C'est contre vent et marées que le bateau Ferré a navigué "dans une onde mauvaise à boire" (2) jusqu'à ce Palais des Congrès qui concrétise tout ce qu'il voulait faire depuis longtemps déjà.
Après beaucoup d'espoir et de déceptions, il y était enfin arrivé, lui, le musicien en quête de reconnaissance.

Car depuis ses débuts, tous ceux qui l'ont côtoyé n'ont vu en lui que l'auteur et compositeur de chansons.
Il avait déjà mis en musique "La chanson du mal-aimé" de Guillaume Apollinaire quand Jacques Canetti encensait Catherine Sauvage mais refusait catégoriquement les arrangements de l'auteur de la chanson "L'homme".

Eddy Barclay préféra partir à Rio plutôt que de couvrir l'évènement du Palais des Congrès.
En 1977, Maurice Fleuret critiquant ce spectacle croyait que Léo dirigeait la musique de ses arrangeurs (!) alors qu'il dirigeait ses propres partitions! (3)

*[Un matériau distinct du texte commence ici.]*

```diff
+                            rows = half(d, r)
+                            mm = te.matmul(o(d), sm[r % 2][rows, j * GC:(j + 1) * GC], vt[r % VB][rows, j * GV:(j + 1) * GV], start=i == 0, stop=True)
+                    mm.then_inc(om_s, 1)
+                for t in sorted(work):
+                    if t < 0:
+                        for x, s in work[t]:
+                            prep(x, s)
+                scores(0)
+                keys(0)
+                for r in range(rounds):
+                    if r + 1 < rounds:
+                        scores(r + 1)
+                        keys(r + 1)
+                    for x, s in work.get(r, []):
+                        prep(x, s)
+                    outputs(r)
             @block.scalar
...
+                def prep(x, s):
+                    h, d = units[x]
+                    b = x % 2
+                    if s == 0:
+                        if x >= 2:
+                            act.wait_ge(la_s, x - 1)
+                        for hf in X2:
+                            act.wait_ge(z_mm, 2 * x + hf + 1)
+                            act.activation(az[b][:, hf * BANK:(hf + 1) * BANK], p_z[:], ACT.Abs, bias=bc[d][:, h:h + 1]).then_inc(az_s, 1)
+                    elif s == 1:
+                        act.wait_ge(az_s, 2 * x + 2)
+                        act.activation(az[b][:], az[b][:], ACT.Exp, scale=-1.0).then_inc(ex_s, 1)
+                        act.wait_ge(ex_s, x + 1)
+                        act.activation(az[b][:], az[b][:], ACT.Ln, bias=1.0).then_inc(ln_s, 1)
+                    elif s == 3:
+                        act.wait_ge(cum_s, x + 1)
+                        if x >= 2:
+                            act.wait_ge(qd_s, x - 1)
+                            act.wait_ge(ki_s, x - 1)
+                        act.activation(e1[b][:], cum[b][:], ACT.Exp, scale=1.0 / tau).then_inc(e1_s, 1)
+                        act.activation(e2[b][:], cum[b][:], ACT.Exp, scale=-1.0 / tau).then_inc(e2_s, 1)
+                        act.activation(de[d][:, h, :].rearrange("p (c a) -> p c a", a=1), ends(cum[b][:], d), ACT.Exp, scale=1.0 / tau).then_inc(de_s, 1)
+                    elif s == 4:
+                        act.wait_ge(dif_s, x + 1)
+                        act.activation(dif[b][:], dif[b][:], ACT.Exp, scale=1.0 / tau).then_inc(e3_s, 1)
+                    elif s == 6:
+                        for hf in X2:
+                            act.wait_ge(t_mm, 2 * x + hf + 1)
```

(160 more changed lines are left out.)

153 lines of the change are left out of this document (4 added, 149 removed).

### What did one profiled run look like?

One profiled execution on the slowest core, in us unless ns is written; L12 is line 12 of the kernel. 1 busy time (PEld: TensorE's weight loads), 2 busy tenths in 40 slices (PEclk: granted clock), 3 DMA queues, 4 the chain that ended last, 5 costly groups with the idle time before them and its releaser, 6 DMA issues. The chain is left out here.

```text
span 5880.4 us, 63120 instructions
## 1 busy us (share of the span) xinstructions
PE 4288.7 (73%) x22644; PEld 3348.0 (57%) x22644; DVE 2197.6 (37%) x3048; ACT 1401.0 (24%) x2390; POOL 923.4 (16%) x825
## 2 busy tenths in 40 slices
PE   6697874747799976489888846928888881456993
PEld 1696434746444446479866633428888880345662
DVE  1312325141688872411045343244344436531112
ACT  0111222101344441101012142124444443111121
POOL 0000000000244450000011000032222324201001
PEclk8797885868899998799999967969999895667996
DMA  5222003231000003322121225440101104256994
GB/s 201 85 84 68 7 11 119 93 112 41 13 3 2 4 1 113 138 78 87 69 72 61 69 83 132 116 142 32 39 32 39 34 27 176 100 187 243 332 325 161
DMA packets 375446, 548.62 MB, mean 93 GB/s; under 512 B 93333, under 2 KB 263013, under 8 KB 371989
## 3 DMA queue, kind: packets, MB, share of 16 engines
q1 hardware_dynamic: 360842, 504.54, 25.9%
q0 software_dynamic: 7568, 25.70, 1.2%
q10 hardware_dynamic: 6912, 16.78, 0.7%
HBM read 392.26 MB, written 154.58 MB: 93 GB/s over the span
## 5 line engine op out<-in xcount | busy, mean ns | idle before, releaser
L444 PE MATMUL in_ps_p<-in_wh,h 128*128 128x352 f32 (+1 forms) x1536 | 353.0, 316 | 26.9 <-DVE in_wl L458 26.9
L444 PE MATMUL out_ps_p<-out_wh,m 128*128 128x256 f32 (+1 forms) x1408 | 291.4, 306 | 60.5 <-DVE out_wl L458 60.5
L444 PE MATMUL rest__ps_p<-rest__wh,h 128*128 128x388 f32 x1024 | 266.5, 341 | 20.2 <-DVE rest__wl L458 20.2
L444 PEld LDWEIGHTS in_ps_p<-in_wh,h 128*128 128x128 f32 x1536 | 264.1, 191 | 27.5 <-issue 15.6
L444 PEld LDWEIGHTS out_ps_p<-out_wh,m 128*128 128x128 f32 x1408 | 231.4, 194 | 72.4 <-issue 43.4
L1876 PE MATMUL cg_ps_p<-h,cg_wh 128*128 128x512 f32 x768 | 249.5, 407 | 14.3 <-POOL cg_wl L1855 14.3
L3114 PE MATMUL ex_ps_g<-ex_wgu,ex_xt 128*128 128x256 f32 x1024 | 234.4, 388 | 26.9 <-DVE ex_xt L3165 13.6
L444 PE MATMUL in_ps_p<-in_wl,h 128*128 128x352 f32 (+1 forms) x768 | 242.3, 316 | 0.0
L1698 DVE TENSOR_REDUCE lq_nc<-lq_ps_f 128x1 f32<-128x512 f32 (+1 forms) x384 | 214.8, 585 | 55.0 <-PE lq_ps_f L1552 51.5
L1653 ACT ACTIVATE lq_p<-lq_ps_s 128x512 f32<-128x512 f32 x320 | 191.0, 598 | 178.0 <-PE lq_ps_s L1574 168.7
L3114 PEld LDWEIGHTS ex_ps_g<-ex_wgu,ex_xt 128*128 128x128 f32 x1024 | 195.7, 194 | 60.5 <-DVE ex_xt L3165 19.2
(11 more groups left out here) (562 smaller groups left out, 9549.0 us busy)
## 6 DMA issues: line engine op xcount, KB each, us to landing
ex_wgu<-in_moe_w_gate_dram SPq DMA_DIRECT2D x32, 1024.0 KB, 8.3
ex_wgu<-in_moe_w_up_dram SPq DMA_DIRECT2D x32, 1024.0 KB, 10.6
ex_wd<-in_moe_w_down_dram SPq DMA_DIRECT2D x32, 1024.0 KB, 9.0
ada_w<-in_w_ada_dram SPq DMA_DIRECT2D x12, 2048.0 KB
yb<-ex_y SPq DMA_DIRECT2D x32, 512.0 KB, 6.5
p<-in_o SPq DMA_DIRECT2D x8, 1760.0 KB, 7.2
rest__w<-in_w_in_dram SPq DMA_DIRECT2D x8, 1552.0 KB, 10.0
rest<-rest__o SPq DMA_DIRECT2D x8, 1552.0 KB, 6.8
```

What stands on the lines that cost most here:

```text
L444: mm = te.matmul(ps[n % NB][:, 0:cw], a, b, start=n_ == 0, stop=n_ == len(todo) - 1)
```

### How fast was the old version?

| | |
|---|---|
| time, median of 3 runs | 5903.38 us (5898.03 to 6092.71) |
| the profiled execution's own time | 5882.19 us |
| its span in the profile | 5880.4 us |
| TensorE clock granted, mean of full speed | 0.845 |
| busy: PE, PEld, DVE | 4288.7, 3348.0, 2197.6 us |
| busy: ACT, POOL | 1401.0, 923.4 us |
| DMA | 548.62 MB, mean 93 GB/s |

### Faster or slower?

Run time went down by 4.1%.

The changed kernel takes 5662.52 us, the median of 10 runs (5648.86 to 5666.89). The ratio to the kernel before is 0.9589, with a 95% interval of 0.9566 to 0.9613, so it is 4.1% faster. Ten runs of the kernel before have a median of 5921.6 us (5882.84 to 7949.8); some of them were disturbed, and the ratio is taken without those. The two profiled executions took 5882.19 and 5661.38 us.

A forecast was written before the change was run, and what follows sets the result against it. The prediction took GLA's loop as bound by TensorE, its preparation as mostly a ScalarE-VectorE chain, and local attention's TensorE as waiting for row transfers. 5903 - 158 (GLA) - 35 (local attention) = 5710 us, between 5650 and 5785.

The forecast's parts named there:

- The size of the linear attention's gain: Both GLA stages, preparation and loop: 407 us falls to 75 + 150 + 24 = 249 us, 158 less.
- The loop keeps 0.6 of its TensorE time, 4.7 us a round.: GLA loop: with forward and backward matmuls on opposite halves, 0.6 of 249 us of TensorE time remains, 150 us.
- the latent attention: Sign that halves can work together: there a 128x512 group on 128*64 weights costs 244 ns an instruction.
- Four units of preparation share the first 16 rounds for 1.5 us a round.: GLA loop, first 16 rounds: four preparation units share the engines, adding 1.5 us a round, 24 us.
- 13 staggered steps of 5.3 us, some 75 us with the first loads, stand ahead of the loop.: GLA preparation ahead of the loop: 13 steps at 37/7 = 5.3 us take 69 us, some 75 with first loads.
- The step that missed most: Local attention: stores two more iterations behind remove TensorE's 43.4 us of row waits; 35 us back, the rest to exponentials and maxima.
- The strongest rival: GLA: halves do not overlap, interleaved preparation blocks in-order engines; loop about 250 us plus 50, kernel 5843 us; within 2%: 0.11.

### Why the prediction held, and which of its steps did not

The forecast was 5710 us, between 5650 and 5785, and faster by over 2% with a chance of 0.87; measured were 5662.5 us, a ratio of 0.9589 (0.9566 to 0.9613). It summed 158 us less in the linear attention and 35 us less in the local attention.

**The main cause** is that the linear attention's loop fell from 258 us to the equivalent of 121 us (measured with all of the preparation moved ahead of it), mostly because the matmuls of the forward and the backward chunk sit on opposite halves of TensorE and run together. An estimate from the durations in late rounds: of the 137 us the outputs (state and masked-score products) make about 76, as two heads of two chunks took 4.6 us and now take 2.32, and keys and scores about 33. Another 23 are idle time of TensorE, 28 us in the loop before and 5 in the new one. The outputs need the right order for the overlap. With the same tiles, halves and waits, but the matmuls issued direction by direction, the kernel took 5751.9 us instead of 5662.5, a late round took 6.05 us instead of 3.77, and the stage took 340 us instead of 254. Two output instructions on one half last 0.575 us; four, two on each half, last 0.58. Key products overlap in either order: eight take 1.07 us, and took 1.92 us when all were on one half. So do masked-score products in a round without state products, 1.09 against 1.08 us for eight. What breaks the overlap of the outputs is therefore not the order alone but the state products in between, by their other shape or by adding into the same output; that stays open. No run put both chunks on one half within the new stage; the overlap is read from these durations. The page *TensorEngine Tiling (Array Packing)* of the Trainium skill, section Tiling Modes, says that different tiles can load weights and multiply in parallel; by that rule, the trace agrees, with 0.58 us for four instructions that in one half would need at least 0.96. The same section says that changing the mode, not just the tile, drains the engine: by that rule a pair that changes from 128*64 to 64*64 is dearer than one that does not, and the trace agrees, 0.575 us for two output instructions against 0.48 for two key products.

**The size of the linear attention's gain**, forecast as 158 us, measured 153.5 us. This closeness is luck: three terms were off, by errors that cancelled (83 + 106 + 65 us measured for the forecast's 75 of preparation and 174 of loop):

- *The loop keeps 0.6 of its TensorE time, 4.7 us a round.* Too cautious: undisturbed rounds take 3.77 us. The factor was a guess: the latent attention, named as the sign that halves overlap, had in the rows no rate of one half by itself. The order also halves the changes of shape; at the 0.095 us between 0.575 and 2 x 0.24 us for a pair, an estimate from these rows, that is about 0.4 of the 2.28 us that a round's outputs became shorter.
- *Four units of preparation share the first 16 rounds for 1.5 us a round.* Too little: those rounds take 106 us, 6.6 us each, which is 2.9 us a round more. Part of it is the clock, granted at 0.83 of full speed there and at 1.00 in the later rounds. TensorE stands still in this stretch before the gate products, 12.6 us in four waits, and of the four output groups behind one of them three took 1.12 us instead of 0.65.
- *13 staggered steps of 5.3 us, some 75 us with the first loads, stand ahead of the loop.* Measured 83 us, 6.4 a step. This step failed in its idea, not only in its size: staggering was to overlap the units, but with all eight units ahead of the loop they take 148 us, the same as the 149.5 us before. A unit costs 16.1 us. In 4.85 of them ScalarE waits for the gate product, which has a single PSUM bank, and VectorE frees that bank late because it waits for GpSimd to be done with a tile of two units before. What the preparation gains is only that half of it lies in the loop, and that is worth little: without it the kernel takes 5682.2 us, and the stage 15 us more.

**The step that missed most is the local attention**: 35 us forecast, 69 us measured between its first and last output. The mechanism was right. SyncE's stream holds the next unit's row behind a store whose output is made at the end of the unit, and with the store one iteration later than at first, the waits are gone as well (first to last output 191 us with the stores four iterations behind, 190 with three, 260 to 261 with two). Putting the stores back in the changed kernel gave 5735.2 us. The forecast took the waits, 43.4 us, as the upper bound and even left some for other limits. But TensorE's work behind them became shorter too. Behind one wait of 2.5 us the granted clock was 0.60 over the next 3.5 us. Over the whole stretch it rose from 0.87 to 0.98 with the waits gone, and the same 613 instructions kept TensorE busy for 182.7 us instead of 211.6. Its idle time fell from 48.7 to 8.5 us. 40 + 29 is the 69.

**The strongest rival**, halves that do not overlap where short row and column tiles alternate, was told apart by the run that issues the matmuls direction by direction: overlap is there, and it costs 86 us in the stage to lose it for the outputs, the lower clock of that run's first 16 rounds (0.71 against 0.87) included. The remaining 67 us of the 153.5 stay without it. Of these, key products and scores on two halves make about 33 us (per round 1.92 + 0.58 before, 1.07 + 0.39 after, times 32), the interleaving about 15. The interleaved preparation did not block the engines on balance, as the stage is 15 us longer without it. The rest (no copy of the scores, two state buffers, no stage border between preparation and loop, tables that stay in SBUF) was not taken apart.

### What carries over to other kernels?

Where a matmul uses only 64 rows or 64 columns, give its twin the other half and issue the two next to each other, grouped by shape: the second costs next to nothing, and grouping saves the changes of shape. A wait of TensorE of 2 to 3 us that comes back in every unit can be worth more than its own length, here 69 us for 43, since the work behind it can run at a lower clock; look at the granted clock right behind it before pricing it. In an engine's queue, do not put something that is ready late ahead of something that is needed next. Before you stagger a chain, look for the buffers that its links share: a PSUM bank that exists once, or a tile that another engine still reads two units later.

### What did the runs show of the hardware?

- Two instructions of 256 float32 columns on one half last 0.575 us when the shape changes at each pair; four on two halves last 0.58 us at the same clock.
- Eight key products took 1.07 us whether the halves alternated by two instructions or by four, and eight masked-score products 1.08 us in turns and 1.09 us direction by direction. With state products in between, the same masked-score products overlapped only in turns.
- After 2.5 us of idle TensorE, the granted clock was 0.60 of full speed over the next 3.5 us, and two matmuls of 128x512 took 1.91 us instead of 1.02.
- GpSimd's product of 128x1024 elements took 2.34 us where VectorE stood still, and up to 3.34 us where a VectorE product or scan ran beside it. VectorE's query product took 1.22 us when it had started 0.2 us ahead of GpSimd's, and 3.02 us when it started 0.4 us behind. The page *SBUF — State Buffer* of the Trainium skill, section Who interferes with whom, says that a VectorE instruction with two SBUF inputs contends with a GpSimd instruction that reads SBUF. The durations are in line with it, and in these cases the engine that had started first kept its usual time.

En 1997, Jean-Michel Defaye qui fut l'arrangeur de Léo pendant toute la période Barclay nous donne son avis :
"Les arrangements des chansons que Léo a composé et dirigé avec l'orchestre de la RAI depuis 1976 sont pâteux." Il est pourtant dans l'incapacité d'en nommer un seul ! (4)

Comment se fait-il que toutes ces personnes n'ont pas reconnu en lui le musicien exceptionnel qu'il était ?

Et nous laissons le mot de la fin à Monsieur Olivier Maison, journaliste à Marianne :
"Poussé sans doute par une dépression nostalgique un vent de révolte soufflera bientôt sur la chanson  : Ferré n'a plus besoin de ses papiers pour déambuler dans les rues de la notoriété.
Les Rita Mitsouko, à la sortie de leur dernier album osèrent en faire leur référence absolue :
"Un monument".
On le savait mais on feignait de l'ignorer."(5)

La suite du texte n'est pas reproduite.